Somehow, it seems appropriate that a man who had played a casual, rural New Englander would team up with a man whose most famous role was a casual, rural North Carolinean. So it was that Fennelly was cast in Andy Griffith’s “Headmaster.” Griffith may have been a real-life high school music teacher before TV immortality as the sheriff of Mayberry, but audiences didn’t accept him in his new role. The show flopped after 14 episodes. But it gave Fennelly, the actor, to do some out-of-character musing of his own in this newspaper feature of October 13, 1970.

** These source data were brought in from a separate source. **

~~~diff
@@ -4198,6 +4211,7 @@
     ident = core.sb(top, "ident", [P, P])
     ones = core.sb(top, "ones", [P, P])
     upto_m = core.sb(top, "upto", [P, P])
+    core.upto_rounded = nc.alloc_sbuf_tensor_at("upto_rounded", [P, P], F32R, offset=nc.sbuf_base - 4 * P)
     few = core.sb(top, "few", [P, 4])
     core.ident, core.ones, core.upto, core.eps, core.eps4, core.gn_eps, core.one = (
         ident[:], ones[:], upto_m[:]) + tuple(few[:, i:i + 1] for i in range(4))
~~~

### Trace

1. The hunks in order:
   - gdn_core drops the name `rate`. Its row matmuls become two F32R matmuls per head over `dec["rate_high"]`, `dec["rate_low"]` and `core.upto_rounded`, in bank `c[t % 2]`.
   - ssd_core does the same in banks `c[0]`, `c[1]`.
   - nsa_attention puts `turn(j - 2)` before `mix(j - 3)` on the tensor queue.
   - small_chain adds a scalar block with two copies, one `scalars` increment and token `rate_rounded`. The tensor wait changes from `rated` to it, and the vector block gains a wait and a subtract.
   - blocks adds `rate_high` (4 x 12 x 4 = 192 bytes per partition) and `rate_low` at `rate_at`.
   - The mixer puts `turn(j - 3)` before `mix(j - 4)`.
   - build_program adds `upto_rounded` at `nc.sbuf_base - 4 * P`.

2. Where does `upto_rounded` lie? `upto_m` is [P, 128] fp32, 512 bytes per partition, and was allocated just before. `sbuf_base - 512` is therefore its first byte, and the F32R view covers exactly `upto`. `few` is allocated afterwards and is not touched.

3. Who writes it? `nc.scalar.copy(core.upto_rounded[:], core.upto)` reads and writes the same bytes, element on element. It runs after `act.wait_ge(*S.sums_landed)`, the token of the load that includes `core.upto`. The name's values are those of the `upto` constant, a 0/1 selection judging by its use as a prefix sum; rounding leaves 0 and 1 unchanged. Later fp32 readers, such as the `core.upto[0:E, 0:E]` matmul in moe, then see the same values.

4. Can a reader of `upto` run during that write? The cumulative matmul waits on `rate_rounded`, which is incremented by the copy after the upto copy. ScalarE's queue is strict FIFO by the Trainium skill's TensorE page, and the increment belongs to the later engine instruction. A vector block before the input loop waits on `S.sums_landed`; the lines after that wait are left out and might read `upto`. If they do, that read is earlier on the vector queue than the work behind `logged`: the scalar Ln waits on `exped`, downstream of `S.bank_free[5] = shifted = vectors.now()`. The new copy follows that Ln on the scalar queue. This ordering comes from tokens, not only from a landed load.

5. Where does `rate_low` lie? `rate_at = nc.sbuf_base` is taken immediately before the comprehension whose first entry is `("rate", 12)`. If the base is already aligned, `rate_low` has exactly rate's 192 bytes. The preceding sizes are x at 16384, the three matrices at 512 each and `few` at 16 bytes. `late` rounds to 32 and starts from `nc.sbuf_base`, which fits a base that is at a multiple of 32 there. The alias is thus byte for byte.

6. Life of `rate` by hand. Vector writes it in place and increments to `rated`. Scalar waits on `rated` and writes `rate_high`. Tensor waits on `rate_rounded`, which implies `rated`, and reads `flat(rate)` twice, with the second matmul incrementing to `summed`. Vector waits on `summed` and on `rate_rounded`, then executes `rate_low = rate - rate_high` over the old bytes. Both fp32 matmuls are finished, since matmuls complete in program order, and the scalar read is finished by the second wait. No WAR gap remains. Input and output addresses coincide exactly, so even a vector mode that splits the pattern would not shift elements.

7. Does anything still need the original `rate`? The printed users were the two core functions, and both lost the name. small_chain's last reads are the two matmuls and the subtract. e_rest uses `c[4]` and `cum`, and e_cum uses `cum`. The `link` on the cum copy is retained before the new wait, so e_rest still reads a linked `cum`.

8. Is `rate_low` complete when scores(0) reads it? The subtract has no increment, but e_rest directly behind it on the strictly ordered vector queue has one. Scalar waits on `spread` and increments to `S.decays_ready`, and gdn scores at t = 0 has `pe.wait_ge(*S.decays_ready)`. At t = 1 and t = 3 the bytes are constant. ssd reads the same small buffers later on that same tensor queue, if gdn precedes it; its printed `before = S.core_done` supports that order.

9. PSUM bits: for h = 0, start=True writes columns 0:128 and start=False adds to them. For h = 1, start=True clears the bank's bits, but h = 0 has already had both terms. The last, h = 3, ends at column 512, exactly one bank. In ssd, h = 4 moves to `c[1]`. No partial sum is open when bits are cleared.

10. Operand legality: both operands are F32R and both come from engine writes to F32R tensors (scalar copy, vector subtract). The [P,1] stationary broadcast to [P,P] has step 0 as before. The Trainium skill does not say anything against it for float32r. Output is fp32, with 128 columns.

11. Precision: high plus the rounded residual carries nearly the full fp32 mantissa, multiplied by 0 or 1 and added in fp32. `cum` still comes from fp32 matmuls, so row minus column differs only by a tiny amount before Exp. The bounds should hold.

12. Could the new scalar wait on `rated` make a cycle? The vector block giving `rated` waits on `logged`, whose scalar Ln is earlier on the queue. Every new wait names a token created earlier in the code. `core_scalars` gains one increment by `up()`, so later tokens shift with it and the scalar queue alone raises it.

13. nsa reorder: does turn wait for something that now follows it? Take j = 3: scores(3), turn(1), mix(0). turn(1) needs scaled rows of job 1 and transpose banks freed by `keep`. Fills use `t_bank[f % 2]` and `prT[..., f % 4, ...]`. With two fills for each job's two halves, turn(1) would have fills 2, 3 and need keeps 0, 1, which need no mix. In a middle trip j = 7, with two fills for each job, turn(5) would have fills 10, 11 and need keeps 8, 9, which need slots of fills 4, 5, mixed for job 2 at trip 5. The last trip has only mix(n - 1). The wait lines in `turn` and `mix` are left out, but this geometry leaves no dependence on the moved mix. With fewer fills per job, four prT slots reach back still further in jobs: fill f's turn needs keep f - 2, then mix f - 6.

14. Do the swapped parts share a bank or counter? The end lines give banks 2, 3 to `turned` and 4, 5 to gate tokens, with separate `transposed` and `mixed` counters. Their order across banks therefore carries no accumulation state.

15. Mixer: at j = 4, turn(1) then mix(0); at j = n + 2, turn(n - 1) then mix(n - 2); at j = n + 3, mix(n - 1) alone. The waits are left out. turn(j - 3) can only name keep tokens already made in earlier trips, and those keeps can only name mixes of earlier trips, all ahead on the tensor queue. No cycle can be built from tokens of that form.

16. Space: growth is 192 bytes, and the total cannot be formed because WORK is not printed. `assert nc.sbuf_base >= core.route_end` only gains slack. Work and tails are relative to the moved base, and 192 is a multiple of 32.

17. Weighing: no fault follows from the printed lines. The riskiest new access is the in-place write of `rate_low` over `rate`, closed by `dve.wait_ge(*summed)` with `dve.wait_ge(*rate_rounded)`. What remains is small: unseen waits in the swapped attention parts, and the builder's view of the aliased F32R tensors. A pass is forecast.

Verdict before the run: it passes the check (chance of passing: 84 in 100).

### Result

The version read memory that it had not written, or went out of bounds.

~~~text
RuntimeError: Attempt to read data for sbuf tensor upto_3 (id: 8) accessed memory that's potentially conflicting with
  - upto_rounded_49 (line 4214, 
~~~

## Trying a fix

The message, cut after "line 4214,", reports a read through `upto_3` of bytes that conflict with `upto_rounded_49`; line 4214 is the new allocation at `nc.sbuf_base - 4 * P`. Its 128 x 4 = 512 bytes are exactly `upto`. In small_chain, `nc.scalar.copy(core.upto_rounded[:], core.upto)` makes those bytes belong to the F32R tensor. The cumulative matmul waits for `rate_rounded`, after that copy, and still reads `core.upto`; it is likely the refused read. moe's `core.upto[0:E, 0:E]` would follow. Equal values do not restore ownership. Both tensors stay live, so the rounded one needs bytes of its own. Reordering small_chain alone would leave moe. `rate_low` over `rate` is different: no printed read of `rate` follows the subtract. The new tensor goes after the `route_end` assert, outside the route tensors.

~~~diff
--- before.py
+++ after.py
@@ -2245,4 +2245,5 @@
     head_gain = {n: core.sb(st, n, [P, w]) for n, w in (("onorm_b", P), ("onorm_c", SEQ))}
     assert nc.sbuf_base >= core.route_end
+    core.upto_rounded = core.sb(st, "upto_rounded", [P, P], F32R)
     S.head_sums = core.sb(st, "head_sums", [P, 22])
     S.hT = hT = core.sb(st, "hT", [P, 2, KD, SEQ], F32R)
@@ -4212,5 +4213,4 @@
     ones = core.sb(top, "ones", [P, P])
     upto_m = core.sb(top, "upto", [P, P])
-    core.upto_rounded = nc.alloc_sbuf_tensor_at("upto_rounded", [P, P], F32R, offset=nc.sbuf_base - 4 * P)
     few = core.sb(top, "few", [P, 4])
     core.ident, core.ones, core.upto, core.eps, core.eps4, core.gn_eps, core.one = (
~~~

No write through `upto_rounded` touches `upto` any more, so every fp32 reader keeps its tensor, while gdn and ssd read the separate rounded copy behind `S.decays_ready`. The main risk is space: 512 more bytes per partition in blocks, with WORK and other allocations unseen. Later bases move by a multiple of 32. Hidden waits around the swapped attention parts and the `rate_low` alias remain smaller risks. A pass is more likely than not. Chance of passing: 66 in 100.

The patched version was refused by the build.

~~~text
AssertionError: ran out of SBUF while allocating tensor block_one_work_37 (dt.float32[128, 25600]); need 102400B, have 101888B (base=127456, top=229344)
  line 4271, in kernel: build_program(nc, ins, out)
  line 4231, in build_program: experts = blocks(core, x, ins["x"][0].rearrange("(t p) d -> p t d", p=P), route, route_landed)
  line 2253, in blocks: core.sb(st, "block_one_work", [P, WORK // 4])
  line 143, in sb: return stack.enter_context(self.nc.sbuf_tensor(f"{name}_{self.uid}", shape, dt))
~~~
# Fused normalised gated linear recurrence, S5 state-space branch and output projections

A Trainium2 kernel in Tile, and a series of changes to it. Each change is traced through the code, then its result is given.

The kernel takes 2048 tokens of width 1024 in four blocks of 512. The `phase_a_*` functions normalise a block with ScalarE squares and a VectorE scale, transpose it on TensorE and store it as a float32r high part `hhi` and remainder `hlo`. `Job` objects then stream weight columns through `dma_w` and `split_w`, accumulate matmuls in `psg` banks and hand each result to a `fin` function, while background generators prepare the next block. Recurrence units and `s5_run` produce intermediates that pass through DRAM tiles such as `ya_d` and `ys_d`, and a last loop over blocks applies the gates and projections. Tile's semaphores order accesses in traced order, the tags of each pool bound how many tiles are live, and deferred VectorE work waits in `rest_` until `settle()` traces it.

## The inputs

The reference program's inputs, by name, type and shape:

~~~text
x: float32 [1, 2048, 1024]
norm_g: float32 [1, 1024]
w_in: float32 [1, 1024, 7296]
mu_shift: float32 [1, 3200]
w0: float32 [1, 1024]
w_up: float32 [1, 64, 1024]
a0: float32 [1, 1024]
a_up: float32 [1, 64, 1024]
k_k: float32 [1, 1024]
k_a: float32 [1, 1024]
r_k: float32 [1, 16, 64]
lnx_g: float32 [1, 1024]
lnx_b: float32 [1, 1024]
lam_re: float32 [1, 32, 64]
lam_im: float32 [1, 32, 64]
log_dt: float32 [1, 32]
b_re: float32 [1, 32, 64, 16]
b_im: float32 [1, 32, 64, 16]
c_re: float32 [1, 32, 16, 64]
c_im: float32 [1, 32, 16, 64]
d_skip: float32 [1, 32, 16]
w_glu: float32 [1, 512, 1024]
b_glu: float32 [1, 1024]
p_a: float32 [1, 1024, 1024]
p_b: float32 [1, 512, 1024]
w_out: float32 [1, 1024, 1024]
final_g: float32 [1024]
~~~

‘MR. PURDY’ OF ‘HEADMASTER’
Aging Actor Yearns For Broadway
By HAROLD STERN
Inter-Press Feature Syndicate
At age 78, he’s a regular on the CBS-TV situation comedy series “Headmaster” and he’s been doing commercials regularly for 16 years, but Parker Fennelly’s ambitions do not stop there.
“What I’d really love to do is get back on Broadway,” he said. “The trouble is, nobody asks me. They all think I’m dead. But I’m not. I just haven’t done a show on Broadway since I was in a revival of ‘Carousel’ at the New York City Center. The person I marvel at and secretly envy is Margaret Hamilton. She’s always working and she’s no child.”
Fennelly, who is quite a few years older than Miss Hamilton, doesn’t seem to realize that as far as she's concerned, he’s probably working all the time. The two veteran performers, however, have had to face the same sort of career problems. Miss Hamilton, for all the things she’s done over the past 30 years, is still thought of as the Wicked Witch of “The Wizard Of Oz.” Fennelly, for all he’s done, is best remembered as Titus Moody of the Fred Allen radio show.
“For that matter,” he said, “even the old ‘Snow Village Sketches’ haven’t been forgotten.
That show is still remembered by ‘old, old people,’ and every once in a while someone stumbles across it and tries to turn it into a TV series. Ray Goulding, of Bob and Ray, called me a while back and said he was interested in becoming a producer and he wanted to do the series on TV. I put him in touch with the widow of the man who wrote the radio series, but nothing ever came of it.”
He doesn’t say it deprecatingly, but if you listen closely, you’ll find him referring to the episodes of “Headmaster” as “sketches.” This may possibly derive from his memories of “Snow Village Sketches.” But if you think about it, much as the people producing TV series episodes may dislike the term, it is possibly the most apt description of these half-hour crumbs of life — rarely, if ever, substantial enough to be considered even a slice.
“I play ‘Mr. Purdy’,” said Fennelly of “Headmaster,” “sort of a philosophical and humorous caretaker of a private school in some unidentified community which looks suspiciously like a California suburb.
“Mr. Purdy is really a cameo character, I haven’t got nearly as much to do as Andy Griffith (the series star) or Jerry Van Dyke. But it’s a thankful part with a lot of good small scenes.”
Fennelly started acting in the theater in 1916 and he’s done movies and TV, but he is remembered fondly for his characterization of Moody, one of Fred Allen’s favorite residents of “Allen’s Alley,” the man who immortalized the catch phrase “Howdy, Bub.”
“I’ve never retired,” he said. “I don’t want to retire and I don’t intend to retire.
“I don’t really work all that much — a movie once in a while, about 30 commercials a year for Pepperidge Farm bread and now ‘Headmaster.’
Unknown to most people is Parker Fennelly, playwright. He was first represented on Broadway by “Fulton of Oak Falls,” which starred George M. Cohan and opened in New York in 1937 after a long road tour.
“I finished a play a couple of years ago,” he said. “I set it in New England, but it was based on one of the longest and most famous cases in English legal history, ‘The Tichbourne Case.’ The play hasn’t been produced yet.”
He relocated his play from London to a town in New England, because he knows that area best
“After all,” he said, “it doesn’t matter what name you give him, I've been playing the same character for eons. I guess it’s a combination of the fact that I come from a small town and I have the Down East accent. And when it comes to writing, people from small towns write about people from small towns a lot better than people from big cities do.”
If “Headmaster” and his commercials aren’t enough and you want to catch Fennelly in his patented role, his last movie, which stars Don Knotts, is scheduled for release this fall.
“It’s called ‘How To Frame A Fig’,” he said. “It’s not a bad little movie, but isn’t that a terrible title? I sure wish they’d change it.”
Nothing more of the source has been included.